Assignment: Find every line below with "gather" in it and give only how many there are.

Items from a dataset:
___
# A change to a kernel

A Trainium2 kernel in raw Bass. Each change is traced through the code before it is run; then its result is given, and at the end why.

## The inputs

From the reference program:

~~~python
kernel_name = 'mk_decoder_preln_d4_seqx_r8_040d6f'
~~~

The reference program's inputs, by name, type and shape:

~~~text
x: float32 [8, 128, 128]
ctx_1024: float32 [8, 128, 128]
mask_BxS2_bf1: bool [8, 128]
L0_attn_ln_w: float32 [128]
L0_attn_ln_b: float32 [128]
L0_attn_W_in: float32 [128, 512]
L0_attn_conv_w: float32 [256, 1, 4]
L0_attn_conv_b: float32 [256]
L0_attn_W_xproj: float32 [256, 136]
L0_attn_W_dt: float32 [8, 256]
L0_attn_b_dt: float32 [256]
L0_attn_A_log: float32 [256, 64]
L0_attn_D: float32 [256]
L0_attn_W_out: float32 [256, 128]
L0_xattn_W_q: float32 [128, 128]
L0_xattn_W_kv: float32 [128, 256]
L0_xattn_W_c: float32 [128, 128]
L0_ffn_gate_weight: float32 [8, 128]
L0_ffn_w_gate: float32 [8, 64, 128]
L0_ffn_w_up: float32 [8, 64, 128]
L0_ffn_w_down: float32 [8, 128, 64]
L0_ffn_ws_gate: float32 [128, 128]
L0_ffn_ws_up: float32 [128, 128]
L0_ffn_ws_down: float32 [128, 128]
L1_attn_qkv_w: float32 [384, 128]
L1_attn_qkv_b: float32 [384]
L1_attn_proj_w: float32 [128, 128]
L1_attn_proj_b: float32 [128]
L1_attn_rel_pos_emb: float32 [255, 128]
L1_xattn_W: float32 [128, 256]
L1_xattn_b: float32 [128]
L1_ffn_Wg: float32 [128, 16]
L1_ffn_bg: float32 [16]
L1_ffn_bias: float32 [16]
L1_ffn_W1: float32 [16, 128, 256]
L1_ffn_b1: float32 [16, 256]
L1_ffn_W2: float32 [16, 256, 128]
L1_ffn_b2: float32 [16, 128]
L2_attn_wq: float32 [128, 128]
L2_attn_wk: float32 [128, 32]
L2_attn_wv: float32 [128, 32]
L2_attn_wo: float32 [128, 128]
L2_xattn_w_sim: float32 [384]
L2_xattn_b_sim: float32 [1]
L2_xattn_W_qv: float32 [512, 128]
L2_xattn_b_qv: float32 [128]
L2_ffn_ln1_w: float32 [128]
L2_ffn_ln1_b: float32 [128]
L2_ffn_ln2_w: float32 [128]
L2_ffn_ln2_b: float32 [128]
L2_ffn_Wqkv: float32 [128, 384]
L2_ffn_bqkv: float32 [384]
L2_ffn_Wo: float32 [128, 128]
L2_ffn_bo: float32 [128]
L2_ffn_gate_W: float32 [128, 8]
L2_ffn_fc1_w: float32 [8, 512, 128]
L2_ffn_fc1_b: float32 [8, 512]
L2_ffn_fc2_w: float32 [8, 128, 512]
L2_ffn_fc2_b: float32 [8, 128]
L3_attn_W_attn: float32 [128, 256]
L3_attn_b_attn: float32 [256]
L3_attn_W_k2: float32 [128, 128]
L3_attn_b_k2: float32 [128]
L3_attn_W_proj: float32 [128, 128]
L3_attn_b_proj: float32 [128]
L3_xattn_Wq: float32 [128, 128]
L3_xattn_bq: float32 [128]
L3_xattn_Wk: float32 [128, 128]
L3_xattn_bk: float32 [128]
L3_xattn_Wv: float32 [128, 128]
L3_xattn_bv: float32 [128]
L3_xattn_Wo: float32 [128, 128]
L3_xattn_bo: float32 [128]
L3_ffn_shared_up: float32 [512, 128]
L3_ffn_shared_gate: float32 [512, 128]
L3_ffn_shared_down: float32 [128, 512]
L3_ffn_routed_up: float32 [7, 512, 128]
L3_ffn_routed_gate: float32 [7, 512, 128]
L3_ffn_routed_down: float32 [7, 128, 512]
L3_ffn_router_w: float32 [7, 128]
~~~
___
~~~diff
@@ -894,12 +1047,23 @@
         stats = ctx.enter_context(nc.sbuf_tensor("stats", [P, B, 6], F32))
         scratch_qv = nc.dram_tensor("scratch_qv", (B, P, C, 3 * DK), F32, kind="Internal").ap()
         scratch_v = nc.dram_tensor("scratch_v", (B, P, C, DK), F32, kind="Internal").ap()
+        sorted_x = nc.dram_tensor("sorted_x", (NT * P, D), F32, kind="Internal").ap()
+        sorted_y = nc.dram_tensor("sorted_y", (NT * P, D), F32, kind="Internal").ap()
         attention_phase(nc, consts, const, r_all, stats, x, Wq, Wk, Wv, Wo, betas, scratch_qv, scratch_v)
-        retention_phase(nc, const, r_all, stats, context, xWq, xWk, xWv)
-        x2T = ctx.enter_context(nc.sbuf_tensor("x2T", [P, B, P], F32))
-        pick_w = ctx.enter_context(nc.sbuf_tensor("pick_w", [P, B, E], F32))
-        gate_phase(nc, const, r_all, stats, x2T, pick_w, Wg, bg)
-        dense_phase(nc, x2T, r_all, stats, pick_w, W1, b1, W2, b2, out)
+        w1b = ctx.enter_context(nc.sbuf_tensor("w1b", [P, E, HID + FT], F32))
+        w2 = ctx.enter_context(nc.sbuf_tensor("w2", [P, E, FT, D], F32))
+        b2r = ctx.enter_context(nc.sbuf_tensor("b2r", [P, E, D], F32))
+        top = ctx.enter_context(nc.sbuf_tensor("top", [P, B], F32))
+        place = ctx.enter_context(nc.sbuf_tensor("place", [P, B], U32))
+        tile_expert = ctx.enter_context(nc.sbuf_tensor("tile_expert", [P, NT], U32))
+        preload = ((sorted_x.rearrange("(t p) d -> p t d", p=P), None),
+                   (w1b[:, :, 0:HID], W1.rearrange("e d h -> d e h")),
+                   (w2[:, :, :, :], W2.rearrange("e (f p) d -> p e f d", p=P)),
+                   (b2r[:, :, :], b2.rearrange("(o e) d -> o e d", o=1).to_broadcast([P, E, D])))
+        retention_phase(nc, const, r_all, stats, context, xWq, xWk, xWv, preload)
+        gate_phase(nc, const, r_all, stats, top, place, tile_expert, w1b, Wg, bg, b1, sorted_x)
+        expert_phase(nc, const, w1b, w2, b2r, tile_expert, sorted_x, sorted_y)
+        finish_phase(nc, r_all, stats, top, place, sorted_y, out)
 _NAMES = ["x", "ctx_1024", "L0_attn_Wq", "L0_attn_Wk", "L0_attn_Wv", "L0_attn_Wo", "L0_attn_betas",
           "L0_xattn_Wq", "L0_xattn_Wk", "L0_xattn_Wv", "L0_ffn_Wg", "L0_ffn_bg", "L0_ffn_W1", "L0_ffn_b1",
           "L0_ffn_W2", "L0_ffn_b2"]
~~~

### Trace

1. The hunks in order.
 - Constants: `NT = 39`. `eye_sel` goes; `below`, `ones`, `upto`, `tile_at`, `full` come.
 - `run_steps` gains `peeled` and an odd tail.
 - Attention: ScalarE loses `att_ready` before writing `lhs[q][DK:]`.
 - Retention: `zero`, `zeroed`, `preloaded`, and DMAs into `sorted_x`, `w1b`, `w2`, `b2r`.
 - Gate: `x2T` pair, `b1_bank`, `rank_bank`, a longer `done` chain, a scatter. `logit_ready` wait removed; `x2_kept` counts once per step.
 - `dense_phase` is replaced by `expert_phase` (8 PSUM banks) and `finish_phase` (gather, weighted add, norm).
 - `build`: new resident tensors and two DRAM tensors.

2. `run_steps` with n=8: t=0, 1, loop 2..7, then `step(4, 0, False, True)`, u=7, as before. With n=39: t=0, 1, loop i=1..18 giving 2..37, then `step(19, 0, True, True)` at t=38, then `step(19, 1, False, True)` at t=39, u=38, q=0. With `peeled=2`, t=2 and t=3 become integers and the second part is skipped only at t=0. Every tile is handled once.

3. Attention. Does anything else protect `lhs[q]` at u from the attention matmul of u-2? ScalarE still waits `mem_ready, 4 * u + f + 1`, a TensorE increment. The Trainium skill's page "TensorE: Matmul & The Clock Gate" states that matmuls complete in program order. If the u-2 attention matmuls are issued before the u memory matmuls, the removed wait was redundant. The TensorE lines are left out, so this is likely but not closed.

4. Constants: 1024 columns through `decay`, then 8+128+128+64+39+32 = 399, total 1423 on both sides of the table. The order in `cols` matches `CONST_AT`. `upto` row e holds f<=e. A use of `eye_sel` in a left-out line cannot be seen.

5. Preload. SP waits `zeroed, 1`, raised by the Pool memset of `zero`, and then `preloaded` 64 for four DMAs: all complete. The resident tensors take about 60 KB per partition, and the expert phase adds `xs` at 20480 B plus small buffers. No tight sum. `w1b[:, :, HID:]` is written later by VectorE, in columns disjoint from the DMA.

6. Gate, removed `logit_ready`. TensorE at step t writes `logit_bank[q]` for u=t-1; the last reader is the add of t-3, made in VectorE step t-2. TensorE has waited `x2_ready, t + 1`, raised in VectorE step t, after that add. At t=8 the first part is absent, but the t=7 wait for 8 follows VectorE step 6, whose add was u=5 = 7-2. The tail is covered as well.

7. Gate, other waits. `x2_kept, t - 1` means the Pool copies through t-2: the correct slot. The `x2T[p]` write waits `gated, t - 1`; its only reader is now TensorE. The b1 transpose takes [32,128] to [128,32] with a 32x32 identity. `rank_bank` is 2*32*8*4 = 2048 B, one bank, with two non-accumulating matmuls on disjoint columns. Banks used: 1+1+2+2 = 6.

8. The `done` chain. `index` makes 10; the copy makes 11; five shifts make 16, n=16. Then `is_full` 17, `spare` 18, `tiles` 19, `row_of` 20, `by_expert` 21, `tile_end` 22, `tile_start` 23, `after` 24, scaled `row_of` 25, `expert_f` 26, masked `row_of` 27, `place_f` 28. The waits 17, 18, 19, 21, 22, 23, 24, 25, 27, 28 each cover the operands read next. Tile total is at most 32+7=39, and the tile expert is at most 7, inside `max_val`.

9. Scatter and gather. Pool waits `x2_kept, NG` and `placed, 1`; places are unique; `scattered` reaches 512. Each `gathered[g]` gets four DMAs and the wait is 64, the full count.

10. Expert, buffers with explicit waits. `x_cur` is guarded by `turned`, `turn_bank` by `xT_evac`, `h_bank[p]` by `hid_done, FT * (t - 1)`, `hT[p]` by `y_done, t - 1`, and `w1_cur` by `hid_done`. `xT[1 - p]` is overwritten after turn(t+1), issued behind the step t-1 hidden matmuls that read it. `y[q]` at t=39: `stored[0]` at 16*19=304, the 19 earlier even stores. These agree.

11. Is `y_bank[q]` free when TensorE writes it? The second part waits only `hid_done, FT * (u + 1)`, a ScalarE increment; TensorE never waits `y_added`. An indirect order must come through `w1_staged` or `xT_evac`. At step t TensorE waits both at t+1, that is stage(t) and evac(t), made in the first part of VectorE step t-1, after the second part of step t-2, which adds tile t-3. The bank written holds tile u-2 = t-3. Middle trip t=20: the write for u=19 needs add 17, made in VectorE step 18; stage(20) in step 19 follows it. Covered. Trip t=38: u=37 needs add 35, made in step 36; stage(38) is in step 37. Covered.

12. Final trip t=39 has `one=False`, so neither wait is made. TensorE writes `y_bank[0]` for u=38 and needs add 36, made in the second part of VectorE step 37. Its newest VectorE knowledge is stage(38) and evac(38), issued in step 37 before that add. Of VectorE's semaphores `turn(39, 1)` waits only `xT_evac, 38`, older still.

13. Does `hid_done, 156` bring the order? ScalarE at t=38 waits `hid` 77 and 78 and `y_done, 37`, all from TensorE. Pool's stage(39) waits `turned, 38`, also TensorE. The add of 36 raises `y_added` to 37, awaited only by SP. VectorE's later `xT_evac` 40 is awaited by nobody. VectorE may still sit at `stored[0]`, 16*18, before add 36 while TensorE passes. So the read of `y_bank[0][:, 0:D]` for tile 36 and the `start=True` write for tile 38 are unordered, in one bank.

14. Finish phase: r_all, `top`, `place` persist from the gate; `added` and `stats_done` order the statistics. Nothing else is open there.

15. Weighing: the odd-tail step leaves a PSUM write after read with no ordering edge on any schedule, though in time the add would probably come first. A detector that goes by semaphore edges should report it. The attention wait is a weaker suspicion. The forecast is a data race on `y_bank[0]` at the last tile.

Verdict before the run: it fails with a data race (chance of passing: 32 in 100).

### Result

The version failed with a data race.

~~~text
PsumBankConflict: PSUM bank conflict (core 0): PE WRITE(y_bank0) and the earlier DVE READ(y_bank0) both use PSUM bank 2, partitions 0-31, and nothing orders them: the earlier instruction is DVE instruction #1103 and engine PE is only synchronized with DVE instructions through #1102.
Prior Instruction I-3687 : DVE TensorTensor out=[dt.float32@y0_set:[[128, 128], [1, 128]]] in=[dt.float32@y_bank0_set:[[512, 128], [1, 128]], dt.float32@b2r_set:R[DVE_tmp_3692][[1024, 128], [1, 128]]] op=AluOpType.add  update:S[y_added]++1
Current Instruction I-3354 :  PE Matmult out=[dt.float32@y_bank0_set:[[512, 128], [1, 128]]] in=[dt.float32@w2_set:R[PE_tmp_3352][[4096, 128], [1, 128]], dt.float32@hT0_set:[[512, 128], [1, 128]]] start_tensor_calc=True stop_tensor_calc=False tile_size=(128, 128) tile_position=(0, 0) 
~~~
___
Written response: 2